We visited Eisriesenwelt, literal translation “World of the Ice Giants”. These are ice caves located south of Salzburg. The caves are inside the Hochkogel mountain in the Alps. It is the largest ice cave in the world, extending more than 42 km and visited by about 200,000 tourists every year.
The Van got us a long way up the mountain to the carpark. The advertising blurb implies that a cable car takes you up to the caves. When you purchase the tickets however it becomes obvious that this is not entirely the case…
The temperature was predicted to get to 33 degrees celsius today so we thought we were onto a winner visiting an ice cave where it would be zero degrees, but it turns out there is a 20 minute walk up a steep mountain side to the cable car which then takes you up 500m to a restaurant and another 20 minute walk up a steep mountain side to the entrance to the cave.

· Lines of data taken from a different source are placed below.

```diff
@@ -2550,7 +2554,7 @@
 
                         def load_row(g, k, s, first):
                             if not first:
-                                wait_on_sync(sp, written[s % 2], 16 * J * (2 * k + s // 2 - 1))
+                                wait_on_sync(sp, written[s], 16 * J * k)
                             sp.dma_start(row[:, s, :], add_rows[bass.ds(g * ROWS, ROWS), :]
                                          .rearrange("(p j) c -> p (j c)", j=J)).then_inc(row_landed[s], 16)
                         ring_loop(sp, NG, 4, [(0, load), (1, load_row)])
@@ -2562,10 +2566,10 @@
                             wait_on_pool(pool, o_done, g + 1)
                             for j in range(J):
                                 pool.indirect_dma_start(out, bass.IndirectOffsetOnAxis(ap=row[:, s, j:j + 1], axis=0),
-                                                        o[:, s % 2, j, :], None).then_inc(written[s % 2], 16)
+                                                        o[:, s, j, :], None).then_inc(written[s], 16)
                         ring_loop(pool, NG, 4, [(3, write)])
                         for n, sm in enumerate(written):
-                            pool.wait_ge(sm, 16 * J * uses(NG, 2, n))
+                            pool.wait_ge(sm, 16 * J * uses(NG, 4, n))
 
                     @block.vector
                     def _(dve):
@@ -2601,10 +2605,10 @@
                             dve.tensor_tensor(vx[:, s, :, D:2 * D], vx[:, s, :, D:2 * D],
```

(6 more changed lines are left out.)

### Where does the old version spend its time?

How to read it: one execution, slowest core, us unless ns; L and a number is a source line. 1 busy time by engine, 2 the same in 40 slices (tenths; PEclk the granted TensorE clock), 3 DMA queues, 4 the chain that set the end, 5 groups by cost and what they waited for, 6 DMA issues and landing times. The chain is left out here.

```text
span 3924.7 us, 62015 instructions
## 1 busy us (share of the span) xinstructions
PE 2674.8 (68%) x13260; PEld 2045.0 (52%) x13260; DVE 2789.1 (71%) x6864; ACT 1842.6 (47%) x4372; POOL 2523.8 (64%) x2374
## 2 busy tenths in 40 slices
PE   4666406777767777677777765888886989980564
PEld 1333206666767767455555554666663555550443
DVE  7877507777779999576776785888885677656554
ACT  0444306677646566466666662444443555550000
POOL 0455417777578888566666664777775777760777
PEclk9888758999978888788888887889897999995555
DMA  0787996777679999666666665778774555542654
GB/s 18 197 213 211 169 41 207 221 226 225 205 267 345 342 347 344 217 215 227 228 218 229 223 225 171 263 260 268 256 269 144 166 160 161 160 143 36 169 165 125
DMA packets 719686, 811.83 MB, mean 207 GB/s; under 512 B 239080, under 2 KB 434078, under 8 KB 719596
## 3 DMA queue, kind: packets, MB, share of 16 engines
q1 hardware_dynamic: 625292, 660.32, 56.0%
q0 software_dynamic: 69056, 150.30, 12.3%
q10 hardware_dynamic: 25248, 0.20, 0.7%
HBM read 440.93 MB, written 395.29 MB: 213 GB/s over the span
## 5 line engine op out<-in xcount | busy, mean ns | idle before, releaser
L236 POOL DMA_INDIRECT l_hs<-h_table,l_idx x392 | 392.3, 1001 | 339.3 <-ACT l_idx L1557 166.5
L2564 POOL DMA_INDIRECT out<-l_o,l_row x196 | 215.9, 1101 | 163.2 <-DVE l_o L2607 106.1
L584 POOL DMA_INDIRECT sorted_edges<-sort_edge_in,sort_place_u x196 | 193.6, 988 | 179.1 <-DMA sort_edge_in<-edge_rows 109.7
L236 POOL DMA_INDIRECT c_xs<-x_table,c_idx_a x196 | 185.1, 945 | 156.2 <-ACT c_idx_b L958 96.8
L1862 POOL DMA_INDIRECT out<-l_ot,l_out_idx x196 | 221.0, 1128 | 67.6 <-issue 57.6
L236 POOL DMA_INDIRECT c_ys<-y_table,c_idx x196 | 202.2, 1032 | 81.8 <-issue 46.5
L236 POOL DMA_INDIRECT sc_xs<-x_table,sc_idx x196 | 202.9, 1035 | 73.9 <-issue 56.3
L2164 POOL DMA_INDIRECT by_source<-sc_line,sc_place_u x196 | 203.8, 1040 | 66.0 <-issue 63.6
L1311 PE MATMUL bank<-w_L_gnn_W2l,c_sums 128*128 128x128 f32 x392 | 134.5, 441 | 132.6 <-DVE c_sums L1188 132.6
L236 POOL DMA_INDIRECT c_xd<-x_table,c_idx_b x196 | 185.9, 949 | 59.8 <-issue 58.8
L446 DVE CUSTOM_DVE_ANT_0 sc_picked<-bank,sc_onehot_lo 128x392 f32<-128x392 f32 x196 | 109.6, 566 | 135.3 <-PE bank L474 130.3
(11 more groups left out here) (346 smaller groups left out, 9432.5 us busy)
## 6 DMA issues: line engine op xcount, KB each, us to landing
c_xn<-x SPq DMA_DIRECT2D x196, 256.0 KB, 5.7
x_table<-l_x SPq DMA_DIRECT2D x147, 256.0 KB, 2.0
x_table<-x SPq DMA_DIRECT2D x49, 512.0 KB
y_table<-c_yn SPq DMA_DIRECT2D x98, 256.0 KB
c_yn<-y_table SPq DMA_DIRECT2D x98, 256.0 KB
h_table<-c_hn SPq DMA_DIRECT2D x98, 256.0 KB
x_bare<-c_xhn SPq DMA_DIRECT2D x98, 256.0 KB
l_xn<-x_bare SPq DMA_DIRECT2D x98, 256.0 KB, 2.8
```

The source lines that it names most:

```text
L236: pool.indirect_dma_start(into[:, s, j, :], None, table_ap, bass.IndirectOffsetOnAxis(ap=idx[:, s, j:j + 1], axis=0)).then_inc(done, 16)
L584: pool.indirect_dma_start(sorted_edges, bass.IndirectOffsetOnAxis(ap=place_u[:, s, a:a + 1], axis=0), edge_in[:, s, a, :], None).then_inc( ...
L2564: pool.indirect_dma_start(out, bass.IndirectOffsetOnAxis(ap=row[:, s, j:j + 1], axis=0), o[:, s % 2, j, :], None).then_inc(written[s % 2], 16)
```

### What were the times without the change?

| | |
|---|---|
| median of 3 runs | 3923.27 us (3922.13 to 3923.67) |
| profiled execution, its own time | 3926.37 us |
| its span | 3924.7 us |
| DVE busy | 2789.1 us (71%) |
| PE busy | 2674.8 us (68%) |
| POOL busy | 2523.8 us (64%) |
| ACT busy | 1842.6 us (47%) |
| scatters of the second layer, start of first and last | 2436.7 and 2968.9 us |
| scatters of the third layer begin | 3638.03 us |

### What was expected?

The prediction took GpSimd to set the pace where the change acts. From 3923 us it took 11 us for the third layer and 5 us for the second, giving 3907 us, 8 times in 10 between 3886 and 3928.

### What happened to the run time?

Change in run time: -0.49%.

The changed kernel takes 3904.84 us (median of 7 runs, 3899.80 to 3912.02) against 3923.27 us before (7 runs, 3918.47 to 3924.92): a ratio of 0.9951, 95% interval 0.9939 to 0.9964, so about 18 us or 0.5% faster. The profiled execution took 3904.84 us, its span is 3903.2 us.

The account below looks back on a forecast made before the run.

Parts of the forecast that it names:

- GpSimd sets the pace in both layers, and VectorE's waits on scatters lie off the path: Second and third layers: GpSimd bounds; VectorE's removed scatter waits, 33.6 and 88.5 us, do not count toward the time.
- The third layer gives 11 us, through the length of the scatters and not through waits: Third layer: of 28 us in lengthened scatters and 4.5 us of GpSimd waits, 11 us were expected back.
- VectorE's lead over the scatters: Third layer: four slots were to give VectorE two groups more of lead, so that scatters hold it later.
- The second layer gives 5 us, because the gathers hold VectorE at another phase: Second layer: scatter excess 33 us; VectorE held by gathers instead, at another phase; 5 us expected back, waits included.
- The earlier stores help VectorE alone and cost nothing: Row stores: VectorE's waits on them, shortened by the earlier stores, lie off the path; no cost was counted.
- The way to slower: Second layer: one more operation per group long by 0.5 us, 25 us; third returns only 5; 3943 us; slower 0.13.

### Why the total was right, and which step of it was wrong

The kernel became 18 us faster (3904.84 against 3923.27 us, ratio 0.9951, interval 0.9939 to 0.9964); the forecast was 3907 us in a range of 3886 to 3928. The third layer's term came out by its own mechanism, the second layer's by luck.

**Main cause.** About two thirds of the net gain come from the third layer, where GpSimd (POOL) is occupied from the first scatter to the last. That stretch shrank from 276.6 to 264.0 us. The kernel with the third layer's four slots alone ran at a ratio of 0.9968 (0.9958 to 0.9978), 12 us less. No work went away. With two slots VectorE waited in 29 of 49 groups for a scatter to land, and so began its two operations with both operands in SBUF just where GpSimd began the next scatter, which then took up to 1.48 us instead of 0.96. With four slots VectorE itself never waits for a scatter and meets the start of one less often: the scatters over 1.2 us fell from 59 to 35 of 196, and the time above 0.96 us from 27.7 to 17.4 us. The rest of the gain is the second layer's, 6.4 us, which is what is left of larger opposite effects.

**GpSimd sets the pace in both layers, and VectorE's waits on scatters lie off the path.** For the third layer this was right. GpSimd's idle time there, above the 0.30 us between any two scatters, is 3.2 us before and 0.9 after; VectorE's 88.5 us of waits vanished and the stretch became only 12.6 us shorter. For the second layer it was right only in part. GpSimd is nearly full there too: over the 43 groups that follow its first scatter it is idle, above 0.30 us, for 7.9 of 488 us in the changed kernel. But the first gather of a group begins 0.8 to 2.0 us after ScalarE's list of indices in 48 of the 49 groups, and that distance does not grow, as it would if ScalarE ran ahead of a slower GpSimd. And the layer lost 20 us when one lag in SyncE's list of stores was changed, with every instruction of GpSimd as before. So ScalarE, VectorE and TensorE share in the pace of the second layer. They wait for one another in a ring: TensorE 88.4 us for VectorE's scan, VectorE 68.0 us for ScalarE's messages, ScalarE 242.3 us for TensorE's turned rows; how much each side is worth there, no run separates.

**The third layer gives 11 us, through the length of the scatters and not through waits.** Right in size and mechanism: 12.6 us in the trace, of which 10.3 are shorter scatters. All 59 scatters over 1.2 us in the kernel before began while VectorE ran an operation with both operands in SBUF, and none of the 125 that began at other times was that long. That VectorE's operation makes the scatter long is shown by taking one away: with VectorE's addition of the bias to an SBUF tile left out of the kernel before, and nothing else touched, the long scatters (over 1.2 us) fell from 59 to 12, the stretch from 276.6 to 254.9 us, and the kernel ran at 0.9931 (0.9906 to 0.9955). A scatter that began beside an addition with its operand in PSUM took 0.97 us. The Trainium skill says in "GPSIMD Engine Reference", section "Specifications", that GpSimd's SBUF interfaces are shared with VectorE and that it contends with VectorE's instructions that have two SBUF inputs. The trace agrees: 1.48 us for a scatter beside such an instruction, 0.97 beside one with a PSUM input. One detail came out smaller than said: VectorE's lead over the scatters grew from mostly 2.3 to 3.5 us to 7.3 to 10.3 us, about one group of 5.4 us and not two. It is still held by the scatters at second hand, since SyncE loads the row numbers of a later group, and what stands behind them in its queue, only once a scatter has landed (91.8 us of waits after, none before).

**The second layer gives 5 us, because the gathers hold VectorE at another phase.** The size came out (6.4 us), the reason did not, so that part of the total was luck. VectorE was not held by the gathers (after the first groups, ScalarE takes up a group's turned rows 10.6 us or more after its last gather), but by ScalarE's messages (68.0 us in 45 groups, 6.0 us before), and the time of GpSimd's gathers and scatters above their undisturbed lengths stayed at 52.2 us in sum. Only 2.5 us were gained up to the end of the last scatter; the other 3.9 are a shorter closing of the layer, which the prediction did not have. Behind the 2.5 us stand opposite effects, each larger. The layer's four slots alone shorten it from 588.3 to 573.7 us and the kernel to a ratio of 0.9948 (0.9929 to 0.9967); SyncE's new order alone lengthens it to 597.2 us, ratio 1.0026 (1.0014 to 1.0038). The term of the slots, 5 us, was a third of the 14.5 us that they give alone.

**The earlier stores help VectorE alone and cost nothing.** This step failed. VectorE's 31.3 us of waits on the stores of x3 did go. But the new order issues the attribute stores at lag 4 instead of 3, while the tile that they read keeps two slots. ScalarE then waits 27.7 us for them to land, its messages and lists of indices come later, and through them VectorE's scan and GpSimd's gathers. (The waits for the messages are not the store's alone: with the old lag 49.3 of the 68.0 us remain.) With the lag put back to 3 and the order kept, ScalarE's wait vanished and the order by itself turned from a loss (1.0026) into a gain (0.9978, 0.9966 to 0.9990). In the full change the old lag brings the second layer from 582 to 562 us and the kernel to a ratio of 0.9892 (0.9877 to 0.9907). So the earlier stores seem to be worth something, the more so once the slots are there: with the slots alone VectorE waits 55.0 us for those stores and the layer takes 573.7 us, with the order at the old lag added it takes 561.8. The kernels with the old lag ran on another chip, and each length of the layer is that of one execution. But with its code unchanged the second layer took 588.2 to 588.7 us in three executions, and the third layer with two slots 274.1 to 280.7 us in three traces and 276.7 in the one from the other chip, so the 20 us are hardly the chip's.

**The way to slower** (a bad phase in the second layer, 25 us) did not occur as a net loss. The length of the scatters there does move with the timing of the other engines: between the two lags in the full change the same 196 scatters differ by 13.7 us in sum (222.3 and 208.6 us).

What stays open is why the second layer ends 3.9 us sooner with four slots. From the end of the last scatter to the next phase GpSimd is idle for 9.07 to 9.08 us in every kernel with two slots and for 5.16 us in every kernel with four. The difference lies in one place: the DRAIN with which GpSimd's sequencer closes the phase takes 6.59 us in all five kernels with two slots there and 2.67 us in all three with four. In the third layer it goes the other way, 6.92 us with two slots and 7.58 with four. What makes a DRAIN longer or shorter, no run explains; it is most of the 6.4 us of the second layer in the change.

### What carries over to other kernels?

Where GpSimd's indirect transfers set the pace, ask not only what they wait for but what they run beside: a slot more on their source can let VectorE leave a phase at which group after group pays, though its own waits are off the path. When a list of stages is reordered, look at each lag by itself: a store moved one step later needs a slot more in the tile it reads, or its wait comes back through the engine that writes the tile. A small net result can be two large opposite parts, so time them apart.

Despite the hot sunshine I was determined to make it to the cave without complaining. I set off at a slow but steady pace and we made to the restaurant at the top of the cable car where we have some coffees and lunch. I then set another slow and steady pace to the cave. Despite now being above the snow line it was really warm and sweaty.
The views on the walk were amazing but I didn’t stop I just kept walking leaving Dave to take the photos.
Once we reached the cave entrance the shade was most welcome and we got out our jumpers and gillets. We were first in line when the cave door was opened by the guide and the cold icy blast of air near knocked us off our feet. It also blew out the carbide lamps we had been given to light our way! Apparently this blast can be as much as 100 km per hour. Another thing that was mentioned at this point, no photos inside the cave!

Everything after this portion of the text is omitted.